Friday, November 18, 2016

Keeping On...

A couple of slip ups with some biscotti and a berry turnover... I'm really over it, but still craving sugar - A LOT... STRESSED?!

Perhaps it is the time of year with the holidays and junk-fest upon us; or perhaps I'm still feeling the affects of the election; or maybe it's what's happening right next door... We have 2 people close to us who are dying of cancer - as in hospice. It's sad and we're kind of going on as we normally do, but I know the day will come really soon when they will be gone. How will my teen be? Sad for sure, but will she be able to process her grief without going into a bad place? Will I be able to keep it together? I want to do something, but I can't think of anything to really help the families. It's hard to know what's right or needed in a time like this.
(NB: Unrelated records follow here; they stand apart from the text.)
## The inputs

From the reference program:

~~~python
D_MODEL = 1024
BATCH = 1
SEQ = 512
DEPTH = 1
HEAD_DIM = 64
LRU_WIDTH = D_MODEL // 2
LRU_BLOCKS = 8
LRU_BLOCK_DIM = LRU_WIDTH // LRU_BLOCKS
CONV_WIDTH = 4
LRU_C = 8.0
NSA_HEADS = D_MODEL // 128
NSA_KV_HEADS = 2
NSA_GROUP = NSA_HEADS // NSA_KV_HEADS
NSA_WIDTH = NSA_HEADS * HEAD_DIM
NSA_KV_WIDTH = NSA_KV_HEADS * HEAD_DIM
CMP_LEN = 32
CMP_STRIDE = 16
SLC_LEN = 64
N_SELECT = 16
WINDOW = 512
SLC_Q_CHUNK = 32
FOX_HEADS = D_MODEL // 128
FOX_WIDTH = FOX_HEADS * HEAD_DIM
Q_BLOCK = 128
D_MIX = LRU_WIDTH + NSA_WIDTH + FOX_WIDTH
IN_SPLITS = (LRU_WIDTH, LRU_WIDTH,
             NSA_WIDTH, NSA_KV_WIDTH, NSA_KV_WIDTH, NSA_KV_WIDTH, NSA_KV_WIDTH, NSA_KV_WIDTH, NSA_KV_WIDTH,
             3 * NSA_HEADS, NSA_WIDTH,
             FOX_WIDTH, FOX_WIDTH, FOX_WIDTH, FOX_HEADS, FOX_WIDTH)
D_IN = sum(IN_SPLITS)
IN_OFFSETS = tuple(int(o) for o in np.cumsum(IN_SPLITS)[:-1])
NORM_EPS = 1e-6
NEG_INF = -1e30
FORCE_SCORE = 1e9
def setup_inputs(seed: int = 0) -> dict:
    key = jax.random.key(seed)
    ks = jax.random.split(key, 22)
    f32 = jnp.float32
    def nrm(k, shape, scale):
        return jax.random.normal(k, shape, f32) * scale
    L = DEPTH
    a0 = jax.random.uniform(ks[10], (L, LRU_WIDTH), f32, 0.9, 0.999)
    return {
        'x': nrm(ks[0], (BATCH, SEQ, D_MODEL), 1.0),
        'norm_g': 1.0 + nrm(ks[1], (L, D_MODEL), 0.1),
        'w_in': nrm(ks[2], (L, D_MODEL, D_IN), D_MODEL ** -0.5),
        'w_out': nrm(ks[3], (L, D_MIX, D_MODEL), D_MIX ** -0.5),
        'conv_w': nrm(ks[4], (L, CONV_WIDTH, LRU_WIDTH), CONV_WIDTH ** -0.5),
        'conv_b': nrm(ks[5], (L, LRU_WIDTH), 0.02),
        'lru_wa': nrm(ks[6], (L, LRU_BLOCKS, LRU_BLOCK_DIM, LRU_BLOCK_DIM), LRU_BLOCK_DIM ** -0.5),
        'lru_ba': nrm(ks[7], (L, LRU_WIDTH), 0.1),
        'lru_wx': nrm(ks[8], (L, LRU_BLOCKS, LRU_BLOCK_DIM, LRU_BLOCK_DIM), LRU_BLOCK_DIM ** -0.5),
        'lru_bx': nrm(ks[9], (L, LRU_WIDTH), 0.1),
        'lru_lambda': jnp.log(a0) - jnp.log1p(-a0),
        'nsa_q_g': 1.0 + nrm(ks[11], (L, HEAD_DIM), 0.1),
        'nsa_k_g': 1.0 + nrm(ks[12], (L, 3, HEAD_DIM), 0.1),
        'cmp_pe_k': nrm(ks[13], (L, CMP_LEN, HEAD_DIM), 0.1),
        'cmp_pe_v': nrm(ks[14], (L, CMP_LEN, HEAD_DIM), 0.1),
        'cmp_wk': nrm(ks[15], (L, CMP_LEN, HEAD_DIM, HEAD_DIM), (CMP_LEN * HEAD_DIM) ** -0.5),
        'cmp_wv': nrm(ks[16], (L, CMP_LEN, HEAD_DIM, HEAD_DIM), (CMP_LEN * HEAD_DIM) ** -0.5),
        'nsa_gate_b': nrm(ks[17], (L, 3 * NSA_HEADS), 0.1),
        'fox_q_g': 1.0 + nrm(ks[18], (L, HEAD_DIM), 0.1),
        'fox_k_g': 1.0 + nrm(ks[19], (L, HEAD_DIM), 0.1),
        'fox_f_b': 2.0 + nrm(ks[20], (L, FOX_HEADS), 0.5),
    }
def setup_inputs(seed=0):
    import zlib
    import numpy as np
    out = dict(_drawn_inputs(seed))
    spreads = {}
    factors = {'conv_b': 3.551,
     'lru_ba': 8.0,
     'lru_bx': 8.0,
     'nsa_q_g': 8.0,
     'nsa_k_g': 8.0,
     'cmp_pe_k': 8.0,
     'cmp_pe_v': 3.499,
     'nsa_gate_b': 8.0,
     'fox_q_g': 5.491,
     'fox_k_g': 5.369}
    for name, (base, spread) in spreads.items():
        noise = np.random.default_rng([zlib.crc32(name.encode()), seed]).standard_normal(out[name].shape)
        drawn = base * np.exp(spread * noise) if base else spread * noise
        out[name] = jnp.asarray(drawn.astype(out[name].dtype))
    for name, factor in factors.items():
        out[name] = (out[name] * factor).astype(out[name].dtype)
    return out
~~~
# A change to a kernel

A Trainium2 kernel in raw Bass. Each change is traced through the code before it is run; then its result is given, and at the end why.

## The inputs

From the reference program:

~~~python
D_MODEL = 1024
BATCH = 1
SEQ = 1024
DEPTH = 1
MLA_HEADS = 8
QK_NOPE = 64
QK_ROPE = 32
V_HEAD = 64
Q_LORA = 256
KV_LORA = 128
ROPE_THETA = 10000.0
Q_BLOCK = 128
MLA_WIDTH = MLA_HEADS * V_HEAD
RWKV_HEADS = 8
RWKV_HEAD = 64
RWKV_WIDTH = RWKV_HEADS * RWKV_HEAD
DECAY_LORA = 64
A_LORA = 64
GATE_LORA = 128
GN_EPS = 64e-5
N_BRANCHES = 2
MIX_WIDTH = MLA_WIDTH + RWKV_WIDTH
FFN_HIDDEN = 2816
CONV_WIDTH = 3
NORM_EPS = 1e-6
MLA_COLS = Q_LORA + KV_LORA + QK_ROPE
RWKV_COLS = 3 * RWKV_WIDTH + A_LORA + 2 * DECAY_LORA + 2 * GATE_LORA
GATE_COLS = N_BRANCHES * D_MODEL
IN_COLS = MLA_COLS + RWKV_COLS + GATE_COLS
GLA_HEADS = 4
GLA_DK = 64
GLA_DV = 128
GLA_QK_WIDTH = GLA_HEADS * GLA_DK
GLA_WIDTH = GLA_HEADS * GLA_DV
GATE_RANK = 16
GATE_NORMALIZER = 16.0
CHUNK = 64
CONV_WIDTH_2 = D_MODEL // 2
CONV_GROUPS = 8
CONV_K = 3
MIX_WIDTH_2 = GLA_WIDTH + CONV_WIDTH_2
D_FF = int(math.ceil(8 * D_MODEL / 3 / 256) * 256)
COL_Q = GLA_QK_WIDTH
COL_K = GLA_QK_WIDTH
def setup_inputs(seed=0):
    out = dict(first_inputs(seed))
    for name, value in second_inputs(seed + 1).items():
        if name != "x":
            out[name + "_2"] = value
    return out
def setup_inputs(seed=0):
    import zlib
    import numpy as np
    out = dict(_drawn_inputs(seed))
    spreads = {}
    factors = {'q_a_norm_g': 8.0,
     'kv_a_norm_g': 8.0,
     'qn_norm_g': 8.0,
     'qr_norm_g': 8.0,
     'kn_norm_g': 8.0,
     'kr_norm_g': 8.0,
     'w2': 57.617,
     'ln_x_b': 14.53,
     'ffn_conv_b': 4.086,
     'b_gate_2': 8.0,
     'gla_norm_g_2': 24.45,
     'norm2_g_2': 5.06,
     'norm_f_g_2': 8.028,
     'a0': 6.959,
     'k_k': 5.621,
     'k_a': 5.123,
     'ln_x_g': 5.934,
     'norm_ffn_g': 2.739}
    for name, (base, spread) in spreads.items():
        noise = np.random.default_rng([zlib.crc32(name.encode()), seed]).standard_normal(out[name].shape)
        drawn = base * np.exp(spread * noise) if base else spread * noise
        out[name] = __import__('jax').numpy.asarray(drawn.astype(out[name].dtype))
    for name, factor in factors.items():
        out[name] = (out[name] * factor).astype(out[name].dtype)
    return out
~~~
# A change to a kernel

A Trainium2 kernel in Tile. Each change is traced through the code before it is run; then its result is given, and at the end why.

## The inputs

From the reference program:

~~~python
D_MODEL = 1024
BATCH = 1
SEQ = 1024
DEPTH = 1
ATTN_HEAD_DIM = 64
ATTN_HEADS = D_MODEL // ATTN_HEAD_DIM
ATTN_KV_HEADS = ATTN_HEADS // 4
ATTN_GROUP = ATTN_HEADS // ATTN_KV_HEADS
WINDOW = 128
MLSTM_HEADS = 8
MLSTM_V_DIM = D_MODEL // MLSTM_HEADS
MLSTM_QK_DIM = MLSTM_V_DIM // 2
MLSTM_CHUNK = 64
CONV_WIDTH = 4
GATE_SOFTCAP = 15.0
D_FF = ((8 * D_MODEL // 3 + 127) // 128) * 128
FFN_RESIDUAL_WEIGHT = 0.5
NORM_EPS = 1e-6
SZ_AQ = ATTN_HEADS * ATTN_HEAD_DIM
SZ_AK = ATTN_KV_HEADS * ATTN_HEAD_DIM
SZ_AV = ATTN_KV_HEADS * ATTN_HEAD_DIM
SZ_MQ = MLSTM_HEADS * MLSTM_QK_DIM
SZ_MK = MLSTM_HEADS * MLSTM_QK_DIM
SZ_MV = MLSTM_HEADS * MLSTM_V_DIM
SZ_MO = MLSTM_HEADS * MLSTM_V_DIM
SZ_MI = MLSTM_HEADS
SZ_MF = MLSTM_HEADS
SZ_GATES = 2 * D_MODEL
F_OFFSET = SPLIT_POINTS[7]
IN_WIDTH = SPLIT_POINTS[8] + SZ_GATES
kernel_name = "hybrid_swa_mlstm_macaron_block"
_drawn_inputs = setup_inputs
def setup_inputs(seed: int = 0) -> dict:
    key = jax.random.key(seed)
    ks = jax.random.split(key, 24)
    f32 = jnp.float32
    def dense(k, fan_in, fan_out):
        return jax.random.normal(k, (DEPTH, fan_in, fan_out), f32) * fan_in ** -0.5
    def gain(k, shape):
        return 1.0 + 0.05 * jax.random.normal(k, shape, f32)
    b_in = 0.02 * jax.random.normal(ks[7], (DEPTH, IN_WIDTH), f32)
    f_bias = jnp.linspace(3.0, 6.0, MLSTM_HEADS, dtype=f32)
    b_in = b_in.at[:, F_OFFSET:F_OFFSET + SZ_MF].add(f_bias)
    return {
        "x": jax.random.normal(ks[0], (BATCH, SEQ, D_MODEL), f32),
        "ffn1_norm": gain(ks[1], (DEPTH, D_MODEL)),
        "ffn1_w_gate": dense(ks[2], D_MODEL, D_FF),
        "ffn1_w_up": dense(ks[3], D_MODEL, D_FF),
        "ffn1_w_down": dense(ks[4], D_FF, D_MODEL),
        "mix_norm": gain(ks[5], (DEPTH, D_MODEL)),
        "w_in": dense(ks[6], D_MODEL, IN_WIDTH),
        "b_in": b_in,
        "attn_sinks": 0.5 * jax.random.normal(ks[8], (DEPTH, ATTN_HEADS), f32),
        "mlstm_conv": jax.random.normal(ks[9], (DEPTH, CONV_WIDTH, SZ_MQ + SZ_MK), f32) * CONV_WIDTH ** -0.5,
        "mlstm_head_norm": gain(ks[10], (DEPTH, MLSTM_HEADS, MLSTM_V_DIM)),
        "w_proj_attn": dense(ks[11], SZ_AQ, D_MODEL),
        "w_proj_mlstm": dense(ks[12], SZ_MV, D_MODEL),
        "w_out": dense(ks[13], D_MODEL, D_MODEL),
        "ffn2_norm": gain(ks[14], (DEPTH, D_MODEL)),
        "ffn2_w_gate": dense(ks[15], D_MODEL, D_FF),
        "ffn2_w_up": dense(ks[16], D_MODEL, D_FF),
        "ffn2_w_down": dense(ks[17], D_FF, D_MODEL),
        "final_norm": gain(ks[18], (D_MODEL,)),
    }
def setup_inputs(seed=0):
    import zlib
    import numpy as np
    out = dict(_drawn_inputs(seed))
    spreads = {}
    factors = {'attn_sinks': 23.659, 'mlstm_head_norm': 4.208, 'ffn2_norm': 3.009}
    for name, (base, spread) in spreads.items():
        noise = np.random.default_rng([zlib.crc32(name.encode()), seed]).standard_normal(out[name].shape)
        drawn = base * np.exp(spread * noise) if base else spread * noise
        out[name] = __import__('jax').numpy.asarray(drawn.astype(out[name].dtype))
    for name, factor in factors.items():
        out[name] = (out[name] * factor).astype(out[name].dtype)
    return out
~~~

How many casseroles can you eat? 

I'm going to definitely walk a lot...

The pants I chose to wear today are tight... even after 8 pounds they are tight. I don't feel comfortable. "REMEMBER THIS MOMENT!" I tell myself.

Today I will continue to focus on my goals for the week. I'm not perfect, but I will keep at it; confident that I will continue to re-lose this weight. I know what is possible.




1 comment:

Enz said...

You can re-lose. You know how to do it. The hardest part is being consistent. All you can do is get through each day to the best of your ability and those successes will add up.

I am sorry to hear about your neighbours. Cancer is such an awful thing and feeling helpless is the worst kind of stress.